Um caso significativo é a cura do homem surdo (Mc 7,31-37). A narração do evangelista Marcos – que há pouco ouvimos – demonstra que a ação curadora de Jesus está ligada à sua relação intensa, quer com o próximo – o doente – quer com o Pai. A cena do milagre é descrita atentamente assim: «Jesus afastou-se com o homem, para fora da multidão; em seguida, colocou os dedos nos seus ouvidos, cuspiu e com a saliva tocou a língua dele. Olhando para o céu, suspirou e disse: “Efatá!”, que quer dizer: “Abre-te!”» (vv. 33-34). Jesus deseja que a cura se verifique à parte, afastando-se da multidão. Isto não parece devido unicamente ao fato de que o milagre deve ser conservado escondido das pessoas, para evitar que se formem interpretações limitadas ou deturpadas da pessoa de Jesus. A escolha de levar o doente «à parte» faz com que, no momento da cura, Jesus e o surdo se encontrem sozinhos, aproximados por uma relação singular. Com um gesto, o Senhor toca os ouvidos e a língua do doente, ou seja, os lugares específicos da sua enfermidade. A intensidade da atenção de Jesus manifesta-se também nos traços insólitos da cura: Ele emprega os seus dedos e até a própria saliva. Também o fato de que o evangelista cite a palavra original, pronunciada pelo Senhor – «Efatá»,ou seja, «Abre-te!» – põe em evidência o caráter singular desta cena.

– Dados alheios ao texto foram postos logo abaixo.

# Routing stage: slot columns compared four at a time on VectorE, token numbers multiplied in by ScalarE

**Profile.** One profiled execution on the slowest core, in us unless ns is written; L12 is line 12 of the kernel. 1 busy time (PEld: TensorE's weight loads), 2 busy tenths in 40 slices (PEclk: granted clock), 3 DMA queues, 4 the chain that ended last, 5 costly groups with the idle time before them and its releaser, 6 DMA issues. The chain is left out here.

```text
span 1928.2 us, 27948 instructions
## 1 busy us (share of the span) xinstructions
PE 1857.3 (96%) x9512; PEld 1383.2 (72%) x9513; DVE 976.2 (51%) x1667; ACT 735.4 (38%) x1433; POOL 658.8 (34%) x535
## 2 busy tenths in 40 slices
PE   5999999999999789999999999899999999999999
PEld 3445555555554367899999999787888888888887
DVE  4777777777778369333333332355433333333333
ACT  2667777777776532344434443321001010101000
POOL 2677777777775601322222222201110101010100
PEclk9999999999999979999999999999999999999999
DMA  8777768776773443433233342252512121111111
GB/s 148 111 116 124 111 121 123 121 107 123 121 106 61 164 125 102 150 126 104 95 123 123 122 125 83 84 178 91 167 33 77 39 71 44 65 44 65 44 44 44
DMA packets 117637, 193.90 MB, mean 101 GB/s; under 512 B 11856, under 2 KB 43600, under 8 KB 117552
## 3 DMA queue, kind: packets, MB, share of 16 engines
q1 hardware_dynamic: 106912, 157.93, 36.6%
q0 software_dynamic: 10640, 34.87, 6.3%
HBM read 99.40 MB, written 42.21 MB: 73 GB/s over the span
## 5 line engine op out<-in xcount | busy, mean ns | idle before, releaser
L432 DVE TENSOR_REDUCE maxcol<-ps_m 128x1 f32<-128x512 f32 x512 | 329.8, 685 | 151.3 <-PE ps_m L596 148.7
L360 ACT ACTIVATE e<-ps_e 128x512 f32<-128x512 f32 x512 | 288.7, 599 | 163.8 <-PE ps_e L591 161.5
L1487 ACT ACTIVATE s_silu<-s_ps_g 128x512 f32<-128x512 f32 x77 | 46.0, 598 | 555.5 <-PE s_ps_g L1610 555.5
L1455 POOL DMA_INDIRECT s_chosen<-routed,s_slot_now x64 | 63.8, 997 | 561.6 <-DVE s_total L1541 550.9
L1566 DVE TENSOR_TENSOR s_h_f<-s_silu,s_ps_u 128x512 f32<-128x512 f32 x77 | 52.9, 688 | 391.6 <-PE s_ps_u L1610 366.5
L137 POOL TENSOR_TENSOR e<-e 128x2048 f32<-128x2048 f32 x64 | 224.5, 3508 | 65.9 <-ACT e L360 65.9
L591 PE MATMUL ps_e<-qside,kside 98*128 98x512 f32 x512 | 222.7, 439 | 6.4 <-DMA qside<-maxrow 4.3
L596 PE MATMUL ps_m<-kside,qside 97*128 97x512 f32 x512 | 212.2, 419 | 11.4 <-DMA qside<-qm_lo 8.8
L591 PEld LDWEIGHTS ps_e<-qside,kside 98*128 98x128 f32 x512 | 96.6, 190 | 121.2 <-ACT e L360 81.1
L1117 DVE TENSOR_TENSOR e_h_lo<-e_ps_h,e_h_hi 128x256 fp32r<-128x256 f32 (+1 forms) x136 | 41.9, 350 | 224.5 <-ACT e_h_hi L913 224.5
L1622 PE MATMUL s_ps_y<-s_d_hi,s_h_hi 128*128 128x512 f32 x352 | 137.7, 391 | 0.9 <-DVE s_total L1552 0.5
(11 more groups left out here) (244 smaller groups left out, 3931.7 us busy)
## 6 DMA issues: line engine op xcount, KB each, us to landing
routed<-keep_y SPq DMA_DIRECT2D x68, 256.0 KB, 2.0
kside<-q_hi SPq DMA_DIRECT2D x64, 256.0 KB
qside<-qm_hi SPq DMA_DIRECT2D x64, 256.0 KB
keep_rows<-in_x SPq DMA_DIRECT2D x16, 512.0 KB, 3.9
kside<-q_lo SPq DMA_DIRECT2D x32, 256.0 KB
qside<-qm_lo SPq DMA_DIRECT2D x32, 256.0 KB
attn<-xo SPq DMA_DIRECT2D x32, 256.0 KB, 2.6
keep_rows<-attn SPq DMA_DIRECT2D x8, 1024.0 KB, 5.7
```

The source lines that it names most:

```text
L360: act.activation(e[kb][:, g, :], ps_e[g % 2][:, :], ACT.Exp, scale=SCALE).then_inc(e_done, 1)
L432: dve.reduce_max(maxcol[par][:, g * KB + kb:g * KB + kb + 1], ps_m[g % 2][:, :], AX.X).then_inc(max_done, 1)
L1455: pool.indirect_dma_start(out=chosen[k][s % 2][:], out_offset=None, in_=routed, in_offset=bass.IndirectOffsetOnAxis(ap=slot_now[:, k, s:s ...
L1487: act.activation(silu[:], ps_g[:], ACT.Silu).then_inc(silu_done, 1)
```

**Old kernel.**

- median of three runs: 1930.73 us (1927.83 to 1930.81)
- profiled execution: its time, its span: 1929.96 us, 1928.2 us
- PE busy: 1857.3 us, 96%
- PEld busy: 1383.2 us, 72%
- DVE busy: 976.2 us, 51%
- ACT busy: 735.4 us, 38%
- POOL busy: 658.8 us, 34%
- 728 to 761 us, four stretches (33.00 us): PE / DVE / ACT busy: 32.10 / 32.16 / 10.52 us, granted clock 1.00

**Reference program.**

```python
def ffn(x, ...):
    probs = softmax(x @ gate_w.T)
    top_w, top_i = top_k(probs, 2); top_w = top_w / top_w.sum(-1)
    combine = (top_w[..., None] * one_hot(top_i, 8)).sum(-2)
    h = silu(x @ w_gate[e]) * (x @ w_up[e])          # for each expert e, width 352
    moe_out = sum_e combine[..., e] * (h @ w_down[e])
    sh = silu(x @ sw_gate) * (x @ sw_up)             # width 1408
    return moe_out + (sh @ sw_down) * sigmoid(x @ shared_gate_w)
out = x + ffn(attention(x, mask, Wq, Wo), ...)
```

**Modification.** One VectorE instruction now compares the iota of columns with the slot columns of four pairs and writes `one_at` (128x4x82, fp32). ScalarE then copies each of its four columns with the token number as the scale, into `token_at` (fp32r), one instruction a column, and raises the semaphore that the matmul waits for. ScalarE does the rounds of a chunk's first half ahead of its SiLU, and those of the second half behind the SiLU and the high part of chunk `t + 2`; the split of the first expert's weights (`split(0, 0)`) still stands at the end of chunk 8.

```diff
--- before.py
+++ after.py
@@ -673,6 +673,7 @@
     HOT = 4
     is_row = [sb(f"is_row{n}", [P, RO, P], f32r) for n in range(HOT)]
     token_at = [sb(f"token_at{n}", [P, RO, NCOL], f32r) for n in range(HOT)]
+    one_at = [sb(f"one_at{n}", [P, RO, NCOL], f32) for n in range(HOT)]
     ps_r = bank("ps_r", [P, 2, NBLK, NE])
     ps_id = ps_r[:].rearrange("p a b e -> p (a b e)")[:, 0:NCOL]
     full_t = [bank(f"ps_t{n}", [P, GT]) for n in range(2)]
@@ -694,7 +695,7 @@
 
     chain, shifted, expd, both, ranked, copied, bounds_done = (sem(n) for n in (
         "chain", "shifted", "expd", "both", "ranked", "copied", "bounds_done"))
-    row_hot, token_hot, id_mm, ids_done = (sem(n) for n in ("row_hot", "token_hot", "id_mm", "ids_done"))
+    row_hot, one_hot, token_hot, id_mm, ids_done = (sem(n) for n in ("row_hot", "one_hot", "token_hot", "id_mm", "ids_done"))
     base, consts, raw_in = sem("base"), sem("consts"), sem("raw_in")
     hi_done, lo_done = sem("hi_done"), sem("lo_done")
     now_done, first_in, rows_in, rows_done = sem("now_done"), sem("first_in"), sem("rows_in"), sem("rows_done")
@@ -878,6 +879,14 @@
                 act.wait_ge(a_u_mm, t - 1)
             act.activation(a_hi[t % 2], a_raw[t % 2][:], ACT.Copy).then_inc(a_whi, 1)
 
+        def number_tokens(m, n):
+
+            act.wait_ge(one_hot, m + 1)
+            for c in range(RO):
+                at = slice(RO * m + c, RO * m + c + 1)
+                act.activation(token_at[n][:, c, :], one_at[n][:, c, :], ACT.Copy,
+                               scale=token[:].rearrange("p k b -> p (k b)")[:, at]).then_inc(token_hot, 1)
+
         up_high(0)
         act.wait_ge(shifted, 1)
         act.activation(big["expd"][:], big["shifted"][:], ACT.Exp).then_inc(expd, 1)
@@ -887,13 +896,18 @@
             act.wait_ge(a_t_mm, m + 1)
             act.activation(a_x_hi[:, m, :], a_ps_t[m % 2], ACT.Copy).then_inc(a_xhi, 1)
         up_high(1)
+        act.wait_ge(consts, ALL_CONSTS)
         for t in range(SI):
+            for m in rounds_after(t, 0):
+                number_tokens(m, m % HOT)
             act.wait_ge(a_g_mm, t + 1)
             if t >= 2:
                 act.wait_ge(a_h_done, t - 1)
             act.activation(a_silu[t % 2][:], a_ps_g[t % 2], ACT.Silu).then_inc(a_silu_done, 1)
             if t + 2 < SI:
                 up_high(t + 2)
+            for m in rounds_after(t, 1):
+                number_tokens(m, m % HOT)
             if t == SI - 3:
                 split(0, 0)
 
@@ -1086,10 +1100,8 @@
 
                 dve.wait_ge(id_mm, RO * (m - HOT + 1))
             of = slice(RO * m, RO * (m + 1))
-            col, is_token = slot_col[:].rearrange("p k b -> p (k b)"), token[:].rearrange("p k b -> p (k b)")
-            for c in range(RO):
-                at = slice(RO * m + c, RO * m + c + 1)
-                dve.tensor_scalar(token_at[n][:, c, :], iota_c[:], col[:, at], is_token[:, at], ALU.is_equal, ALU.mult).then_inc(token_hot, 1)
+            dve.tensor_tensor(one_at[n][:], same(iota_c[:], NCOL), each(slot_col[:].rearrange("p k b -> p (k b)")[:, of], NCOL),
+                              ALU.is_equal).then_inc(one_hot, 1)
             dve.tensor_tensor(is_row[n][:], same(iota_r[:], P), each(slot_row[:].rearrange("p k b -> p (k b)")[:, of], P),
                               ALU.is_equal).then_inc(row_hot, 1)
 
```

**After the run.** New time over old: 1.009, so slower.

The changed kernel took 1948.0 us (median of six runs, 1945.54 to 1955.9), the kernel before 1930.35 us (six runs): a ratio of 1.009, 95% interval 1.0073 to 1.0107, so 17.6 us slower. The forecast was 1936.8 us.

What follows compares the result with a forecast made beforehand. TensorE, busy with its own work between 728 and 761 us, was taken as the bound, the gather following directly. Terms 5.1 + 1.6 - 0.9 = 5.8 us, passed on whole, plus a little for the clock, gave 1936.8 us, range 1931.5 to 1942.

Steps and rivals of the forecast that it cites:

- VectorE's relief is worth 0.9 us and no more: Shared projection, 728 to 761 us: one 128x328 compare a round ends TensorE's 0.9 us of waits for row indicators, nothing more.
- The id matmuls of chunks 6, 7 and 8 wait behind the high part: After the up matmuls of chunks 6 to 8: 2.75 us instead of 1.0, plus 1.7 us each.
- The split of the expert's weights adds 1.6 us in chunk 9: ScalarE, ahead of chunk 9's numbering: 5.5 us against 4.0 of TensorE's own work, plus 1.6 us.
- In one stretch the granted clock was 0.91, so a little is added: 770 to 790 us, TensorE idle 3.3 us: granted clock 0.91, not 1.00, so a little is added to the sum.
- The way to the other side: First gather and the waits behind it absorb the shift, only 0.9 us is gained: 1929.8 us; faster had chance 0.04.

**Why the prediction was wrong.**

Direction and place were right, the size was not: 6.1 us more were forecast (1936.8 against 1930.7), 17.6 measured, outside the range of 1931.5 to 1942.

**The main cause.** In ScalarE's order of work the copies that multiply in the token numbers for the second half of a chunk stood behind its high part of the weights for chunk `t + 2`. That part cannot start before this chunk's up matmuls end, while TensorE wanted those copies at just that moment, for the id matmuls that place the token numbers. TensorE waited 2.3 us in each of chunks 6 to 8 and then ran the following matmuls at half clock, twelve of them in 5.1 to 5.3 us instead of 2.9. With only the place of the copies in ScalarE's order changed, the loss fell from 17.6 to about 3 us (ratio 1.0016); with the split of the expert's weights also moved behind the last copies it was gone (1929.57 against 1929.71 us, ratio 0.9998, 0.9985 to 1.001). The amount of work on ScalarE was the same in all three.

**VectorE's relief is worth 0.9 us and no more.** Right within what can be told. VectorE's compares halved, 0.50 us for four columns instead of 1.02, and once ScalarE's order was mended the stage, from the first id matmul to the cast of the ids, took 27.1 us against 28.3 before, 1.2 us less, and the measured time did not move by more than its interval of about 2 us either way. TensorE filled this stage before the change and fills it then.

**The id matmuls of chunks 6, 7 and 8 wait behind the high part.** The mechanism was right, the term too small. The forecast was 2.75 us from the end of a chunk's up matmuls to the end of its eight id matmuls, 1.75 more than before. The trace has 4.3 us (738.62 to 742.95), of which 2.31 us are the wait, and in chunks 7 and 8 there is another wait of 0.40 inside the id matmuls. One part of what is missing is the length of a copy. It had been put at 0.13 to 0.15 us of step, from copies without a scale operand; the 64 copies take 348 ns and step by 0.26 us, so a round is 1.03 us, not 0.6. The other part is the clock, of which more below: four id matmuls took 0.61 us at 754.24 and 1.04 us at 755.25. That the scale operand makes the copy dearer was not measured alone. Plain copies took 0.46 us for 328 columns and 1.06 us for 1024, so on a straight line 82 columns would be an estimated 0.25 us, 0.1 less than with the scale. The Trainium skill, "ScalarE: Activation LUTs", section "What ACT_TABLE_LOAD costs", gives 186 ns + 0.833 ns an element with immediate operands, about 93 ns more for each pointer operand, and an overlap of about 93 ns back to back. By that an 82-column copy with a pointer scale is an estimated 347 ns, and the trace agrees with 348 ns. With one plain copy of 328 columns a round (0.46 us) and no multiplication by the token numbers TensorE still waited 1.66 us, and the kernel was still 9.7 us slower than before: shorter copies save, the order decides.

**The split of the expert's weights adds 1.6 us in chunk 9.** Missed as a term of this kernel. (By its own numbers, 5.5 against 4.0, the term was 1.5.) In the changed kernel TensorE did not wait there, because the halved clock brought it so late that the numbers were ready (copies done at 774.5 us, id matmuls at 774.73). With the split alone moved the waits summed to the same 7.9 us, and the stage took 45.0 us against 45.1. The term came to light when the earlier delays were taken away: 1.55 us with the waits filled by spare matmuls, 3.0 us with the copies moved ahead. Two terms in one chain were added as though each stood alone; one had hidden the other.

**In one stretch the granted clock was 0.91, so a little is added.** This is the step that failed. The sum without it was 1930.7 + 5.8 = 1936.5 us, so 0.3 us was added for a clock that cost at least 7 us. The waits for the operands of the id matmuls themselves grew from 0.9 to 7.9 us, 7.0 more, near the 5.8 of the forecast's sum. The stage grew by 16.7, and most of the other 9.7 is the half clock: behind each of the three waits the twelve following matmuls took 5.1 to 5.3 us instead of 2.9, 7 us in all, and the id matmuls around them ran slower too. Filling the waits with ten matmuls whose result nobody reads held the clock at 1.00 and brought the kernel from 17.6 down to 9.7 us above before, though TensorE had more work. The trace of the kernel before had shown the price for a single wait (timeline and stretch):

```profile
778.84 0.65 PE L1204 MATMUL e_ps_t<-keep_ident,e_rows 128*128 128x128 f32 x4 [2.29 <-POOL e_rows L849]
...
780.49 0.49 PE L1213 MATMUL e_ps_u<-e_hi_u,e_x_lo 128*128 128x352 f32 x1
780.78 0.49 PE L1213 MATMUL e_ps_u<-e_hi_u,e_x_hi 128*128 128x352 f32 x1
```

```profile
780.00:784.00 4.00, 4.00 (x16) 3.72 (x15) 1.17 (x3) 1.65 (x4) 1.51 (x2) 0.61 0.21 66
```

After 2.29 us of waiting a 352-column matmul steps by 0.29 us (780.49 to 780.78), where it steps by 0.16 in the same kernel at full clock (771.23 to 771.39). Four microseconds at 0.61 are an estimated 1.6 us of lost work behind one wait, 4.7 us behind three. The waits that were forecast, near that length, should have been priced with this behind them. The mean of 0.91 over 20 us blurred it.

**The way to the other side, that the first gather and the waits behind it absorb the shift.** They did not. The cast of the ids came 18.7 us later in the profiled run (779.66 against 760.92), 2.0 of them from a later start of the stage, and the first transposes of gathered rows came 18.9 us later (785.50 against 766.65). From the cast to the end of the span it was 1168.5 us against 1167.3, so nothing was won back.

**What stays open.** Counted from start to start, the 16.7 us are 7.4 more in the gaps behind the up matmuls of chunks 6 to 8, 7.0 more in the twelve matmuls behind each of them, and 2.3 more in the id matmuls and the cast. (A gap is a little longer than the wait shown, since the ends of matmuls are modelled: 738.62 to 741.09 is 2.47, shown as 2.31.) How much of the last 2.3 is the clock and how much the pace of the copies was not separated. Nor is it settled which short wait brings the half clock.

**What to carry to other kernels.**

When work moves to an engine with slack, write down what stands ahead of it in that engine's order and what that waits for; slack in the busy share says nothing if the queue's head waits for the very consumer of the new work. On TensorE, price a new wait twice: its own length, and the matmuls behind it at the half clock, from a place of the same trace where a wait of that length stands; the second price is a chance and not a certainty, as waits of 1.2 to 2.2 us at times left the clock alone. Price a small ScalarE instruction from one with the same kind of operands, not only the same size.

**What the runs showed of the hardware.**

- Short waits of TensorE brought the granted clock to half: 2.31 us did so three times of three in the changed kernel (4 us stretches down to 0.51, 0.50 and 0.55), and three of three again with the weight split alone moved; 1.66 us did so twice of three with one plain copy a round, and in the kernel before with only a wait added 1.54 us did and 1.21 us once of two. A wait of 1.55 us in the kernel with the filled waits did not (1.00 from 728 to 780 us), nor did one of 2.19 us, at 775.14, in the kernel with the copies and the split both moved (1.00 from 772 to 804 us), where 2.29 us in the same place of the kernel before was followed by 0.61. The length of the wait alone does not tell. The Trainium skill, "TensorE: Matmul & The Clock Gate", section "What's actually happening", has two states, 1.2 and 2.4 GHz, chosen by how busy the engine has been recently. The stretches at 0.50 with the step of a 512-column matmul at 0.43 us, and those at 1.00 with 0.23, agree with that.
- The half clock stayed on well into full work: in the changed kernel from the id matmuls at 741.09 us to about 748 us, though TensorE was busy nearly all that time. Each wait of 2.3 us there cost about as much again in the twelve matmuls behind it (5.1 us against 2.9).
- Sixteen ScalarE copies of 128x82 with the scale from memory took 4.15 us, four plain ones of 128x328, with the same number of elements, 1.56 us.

Mas o ponto central deste episódio é o fato de que Jesus, no momento de realizar a cura, procura diretamente a sua relação com o Pai. Com efeito, a narração diz que Ele, «olhando para o céu, suspirou» (v. 34). A atenção ao enfermo, o cuidado de Jesus para com ele, estão ligados a uma profunda atitude de oração dirigida a Deus. E a emissão do suspiro é descrita com um verbo que no Novo Testamento indica a aspiração a algo de bom que ainda falta (cf. Rm 8,23). O conjunto da narração demonstra então que o envolvimento humano com o enfermo leva Jesus à oração. Mais uma vez sobressai a sua relação singular com o Pai, a sua identidade de Filho Unigênito. N’Ele, através da sua pessoa, torna-se presente o agir curador e benéfico de Deus. Não é por acaso que o comentário conclusivo das pessoas, depois do milagre, recorda a avaliação da criação no início do Gênesis: «Ele tem feito bem todas as coisas» (Mc 7,37). Na obra curadora de Jesus sobressai de modo claro a oração, com o seu olhar voltado para o Céu. A força que curou o surdo é, sem dúvida, provocada pela compaixão por ele, mas provém do recurso ao Pai. Encontram-se estas duas relações: a relação humana de compaixão para com o homem, que entra em relação com Deus, tornando-se assim cura.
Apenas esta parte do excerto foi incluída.